From: Nikunj A. Dadhania <nikunj@linux.vnet.ibm.com>

Hypervisor code to indicate guest running/pre-empteded status through
msr. The page is now pinned during MSR write time and use
kmap_atomic/kunmap_atomic to access the shared area vcpu_state area.
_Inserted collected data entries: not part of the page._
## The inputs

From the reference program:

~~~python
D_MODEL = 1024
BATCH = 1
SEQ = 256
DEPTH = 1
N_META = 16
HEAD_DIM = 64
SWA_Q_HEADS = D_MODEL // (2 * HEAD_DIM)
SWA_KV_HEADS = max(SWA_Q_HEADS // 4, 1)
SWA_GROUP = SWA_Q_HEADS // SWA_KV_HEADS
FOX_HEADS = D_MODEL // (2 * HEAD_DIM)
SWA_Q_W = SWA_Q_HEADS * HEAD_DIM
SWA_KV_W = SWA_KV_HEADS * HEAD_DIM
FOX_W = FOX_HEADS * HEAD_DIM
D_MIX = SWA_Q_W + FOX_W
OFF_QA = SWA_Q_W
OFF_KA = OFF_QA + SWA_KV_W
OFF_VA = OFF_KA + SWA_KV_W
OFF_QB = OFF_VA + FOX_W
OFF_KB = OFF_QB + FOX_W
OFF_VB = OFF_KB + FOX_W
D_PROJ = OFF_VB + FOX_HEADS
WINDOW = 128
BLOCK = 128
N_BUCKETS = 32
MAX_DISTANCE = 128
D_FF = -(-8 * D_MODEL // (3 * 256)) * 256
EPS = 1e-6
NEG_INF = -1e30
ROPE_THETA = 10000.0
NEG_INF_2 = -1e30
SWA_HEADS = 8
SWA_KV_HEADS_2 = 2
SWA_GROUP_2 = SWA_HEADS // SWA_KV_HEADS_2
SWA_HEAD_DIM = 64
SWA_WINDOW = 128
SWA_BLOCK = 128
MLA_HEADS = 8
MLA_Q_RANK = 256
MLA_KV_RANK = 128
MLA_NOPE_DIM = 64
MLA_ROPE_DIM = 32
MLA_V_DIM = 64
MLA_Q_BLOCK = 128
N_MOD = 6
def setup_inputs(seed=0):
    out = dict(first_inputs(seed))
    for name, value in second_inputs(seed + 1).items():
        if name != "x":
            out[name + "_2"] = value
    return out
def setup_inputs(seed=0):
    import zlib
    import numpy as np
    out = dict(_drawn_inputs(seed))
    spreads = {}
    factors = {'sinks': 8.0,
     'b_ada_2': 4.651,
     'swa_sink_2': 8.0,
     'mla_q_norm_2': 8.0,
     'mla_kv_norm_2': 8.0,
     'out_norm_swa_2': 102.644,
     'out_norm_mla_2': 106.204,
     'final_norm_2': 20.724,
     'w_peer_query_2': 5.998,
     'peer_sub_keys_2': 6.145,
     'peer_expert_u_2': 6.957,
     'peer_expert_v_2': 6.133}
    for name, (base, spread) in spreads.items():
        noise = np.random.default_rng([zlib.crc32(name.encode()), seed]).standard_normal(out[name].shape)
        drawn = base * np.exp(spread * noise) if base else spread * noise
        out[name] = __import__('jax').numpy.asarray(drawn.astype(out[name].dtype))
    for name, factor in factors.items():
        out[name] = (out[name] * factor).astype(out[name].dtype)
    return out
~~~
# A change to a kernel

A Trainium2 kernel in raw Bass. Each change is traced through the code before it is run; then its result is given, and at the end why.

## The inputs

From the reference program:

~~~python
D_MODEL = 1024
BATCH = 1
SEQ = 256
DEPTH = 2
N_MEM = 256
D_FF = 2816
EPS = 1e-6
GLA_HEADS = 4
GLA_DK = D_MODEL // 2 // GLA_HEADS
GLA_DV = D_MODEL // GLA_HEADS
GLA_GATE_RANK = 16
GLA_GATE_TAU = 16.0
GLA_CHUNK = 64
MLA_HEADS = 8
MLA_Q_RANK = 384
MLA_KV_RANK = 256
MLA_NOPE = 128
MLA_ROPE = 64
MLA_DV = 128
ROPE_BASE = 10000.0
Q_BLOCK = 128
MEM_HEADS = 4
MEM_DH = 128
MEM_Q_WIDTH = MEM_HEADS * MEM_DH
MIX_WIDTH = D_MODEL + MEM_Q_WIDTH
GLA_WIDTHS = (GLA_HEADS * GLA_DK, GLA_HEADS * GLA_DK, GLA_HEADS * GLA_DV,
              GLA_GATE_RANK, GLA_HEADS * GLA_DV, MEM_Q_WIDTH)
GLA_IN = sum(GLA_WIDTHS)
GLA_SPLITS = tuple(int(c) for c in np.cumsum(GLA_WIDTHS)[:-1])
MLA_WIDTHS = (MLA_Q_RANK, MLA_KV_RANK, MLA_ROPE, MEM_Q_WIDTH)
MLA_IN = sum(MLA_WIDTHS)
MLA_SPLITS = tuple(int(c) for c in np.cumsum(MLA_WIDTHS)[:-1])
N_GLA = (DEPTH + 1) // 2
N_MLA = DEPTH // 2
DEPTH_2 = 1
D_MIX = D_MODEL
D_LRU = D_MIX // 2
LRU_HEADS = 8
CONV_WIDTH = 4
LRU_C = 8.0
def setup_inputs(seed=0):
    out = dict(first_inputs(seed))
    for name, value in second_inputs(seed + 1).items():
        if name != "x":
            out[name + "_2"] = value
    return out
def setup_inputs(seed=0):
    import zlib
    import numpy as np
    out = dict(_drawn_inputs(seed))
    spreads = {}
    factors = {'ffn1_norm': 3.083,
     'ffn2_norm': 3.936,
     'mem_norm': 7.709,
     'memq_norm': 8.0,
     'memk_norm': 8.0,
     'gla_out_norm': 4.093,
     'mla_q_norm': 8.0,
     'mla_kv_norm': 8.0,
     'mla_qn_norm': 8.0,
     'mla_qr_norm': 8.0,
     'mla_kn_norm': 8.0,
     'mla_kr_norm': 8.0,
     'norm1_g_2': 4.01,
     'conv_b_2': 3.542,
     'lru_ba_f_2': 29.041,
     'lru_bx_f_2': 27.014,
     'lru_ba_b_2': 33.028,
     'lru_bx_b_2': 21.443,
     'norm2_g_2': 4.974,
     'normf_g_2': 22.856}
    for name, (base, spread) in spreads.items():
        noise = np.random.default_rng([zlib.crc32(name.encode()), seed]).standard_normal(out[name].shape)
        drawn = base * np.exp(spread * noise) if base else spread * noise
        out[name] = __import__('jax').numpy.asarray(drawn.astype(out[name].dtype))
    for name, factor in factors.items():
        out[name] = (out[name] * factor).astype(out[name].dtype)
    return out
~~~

Suggested-by: Marcelo Tosatti <mtosatti@redhat.com>
Signed-off-by: Nikunj A. Dadhania <nikunj@linux.vnet.ibm.com>
---
 arch/x86/include/asm/kvm_host.h |    7 +++
 arch/x86/kvm/cpuid.c            |    1 
 arch/x86/kvm/x86.c              |   88 ++++++++++++++++++++++++++++++++++++++-
 3 files changed, 94 insertions(+), 2 deletions(-)
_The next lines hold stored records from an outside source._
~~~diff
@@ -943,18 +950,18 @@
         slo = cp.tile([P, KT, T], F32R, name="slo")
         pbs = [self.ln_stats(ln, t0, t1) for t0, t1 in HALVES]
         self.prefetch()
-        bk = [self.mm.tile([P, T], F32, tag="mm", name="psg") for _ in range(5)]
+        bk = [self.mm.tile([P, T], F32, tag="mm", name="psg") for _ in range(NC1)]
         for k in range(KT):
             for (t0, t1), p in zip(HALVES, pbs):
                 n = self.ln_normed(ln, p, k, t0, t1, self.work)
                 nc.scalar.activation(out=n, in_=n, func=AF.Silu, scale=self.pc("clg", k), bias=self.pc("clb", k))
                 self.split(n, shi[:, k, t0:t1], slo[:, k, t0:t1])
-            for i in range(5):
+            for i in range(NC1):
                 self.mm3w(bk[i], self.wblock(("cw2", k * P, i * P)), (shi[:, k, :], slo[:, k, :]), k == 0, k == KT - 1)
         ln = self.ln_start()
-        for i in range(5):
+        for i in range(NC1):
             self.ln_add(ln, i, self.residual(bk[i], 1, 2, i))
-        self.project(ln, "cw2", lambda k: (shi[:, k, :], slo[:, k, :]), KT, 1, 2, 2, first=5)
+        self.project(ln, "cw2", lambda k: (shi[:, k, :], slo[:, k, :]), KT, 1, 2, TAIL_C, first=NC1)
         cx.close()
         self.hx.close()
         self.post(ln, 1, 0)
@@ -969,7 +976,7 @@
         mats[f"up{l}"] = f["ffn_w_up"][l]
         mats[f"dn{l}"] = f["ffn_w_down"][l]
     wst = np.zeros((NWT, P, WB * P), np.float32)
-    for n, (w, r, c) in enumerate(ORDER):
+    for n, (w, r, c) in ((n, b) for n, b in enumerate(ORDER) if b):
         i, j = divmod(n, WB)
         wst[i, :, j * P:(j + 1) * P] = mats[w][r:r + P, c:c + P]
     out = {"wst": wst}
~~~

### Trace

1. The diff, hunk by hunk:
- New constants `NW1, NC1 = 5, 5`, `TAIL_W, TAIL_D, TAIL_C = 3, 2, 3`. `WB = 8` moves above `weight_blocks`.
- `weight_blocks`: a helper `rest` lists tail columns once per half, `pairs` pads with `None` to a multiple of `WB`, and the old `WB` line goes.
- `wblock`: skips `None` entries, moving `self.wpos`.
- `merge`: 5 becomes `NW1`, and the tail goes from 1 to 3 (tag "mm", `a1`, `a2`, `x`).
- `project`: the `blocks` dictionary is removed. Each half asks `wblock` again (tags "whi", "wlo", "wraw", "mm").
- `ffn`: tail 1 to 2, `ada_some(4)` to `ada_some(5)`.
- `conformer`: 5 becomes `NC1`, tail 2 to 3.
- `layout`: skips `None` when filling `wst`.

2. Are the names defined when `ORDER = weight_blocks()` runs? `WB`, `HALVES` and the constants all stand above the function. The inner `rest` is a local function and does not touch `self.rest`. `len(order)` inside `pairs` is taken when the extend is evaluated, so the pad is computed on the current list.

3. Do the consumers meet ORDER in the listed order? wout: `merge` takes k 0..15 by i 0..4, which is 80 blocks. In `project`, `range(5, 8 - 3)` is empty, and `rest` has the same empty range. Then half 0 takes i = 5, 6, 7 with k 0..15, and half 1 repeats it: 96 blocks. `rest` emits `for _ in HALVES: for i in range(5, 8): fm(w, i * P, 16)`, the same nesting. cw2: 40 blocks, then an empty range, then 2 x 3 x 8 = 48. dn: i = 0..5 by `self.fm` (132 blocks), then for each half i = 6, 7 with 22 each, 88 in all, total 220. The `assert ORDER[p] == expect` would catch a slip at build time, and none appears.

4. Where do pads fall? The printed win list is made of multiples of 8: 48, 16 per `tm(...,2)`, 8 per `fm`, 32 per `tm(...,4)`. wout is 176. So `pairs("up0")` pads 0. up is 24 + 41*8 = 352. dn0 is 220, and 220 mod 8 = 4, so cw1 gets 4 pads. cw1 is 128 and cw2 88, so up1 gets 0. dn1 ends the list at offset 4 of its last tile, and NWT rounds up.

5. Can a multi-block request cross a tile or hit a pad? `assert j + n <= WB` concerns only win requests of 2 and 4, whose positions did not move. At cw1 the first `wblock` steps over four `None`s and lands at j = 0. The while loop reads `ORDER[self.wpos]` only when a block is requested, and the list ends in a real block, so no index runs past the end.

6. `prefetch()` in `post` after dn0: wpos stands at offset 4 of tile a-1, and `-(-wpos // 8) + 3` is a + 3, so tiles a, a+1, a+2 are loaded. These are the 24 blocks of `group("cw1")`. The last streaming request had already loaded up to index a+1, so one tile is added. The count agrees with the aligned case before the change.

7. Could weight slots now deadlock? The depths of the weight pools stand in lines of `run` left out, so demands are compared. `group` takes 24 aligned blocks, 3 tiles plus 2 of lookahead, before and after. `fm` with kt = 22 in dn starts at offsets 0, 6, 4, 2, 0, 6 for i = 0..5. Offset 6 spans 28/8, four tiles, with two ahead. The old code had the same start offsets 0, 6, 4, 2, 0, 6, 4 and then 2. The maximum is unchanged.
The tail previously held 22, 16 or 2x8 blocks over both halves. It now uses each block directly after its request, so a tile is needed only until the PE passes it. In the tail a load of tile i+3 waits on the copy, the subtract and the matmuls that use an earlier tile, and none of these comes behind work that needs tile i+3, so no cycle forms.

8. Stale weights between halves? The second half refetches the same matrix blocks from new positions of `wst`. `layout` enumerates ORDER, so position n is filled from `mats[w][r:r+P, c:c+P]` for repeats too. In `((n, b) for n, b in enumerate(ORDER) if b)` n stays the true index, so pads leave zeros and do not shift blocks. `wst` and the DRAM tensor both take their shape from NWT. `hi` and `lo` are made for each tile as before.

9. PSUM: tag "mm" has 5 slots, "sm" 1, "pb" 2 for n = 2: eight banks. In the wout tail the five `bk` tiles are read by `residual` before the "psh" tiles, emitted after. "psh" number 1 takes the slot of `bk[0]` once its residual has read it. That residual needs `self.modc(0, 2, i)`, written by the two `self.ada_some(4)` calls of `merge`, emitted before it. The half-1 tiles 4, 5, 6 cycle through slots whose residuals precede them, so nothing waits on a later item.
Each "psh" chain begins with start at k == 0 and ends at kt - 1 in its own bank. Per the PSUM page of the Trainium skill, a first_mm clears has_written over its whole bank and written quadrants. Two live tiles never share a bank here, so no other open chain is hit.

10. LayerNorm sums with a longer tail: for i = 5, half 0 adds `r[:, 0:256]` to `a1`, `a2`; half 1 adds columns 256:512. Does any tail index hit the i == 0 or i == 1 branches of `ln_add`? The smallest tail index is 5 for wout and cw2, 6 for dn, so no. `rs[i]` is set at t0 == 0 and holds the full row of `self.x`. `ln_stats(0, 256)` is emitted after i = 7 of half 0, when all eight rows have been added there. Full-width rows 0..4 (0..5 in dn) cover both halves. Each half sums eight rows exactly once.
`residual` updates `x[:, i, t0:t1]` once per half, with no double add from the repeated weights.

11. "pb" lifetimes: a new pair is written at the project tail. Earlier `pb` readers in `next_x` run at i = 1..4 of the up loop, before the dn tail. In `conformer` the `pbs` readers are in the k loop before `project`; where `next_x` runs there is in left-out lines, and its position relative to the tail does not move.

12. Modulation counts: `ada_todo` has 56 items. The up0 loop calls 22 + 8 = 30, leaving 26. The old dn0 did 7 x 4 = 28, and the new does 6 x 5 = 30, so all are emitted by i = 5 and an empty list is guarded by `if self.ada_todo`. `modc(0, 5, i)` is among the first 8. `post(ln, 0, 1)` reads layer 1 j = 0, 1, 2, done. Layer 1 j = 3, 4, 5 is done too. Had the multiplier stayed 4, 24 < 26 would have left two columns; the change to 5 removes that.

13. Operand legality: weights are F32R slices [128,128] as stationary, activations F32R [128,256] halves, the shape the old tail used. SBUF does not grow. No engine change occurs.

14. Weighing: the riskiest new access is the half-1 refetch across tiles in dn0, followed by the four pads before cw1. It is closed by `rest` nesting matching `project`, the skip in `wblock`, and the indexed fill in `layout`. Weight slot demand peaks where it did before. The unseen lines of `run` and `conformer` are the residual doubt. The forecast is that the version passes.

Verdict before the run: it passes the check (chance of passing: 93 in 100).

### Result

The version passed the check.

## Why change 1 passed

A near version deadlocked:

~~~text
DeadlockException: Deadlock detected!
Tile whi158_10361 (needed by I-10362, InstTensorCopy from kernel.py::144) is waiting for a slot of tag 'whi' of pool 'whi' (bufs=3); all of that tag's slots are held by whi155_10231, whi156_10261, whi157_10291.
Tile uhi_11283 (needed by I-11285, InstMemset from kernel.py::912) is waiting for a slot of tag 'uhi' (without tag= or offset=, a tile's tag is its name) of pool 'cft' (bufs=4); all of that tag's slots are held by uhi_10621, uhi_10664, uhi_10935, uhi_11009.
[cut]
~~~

diff --git a/arch/x86/include/asm/kvm_host.h b/arch/x86/include/asm/kvm_host.h
index 09155d6..441348f 100644
--- a/arch/x86/include/asm/kvm_host.h
+++ b/arch/x86/include/asm/kvm_host.h
@@ -429,6 +429,13 @@ struct kvm_vcpu_arch {
 		struct kvm_steal_time steal;
 	} st;
 
+	/* indicates vcpu is running or preempted */
+	struct {
+		u64 msr_val;
+		struct page *vs_page;
+		unsigned int vs_offset;
+	} v_state;
+
 	u64 last_guest_tsc;
 	u64 last_kernel_ns;
 	u64 last_host_tsc;
diff --git a/arch/x86/kvm/cpuid.c b/arch/x86/kvm/cpuid.c
index 0595f13..37ab364 100644
--- a/arch/x86/kvm/cpuid.c
+++ b/arch/x86/kvm/cpuid.c
@@ -411,6 +411,7 @@ static int do_cpuid_ent(struct kvm_cpuid_entry2 *entry, u32 function,
 			     (1 << KVM_FEATURE_CLOCKSOURCE2) |
 			     (1 << KVM_FEATURE_ASYNC_PF) |
 			     (1 << KVM_FEATURE_PV_EOI) |
+			     (1 << KVM_FEATURE_VCPU_STATE) |
 			     (1 << KVM_FEATURE_CLOCKSOURCE_STABLE_BIT);
 
 		if (sched_info_on())
diff --git a/arch/x86/kvm/x86.c b/arch/x86/kvm/x86.c
index 59b5950..43f2c19 100644
--- a/arch/x86/kvm/x86.c
+++ b/arch/x86/kvm/x86.c
@@ -806,13 +806,13 @@ EXPORT_SYMBOL_GPL(kvm_rdpmc);
  * kvm-specific. Those are put in the beginning of the list.
  */
 
-#define KVM_SAVE_MSRS_BEGIN	9
+#define KVM_SAVE_MSRS_BEGIN	10
 static u32 msrs_to_save[] = {
 	MSR_KVM_SYSTEM_TIME, MSR_KVM_WALL_CLOCK,
 	MSR_KVM_SYSTEM_TIME_NEW, MSR_KVM_WALL_CLOCK_NEW,
 	HV_X64_MSR_GUEST_OS_ID, HV_X64_MSR_HYPERCALL,
 	HV_X64_MSR_APIC_ASSIST_PAGE, MSR_KVM_ASYNC_PF_EN, MSR_KVM_STEAL_TIME,
-	MSR_KVM_PV_EOI_EN,
+	MSR_KVM_VCPU_STATE, MSR_KVM_PV_EOI_EN,
 	MSR_IA32_SYSENTER_CS, MSR_IA32_SYSENTER_ESP, MSR_IA32_SYSENTER_EIP,
 	MSR_STAR,
 #ifdef CONFIG_X86_64
@@ -1557,6 +1557,63 @@ static void record_steal_time(struct kvm_vcpu *vcpu)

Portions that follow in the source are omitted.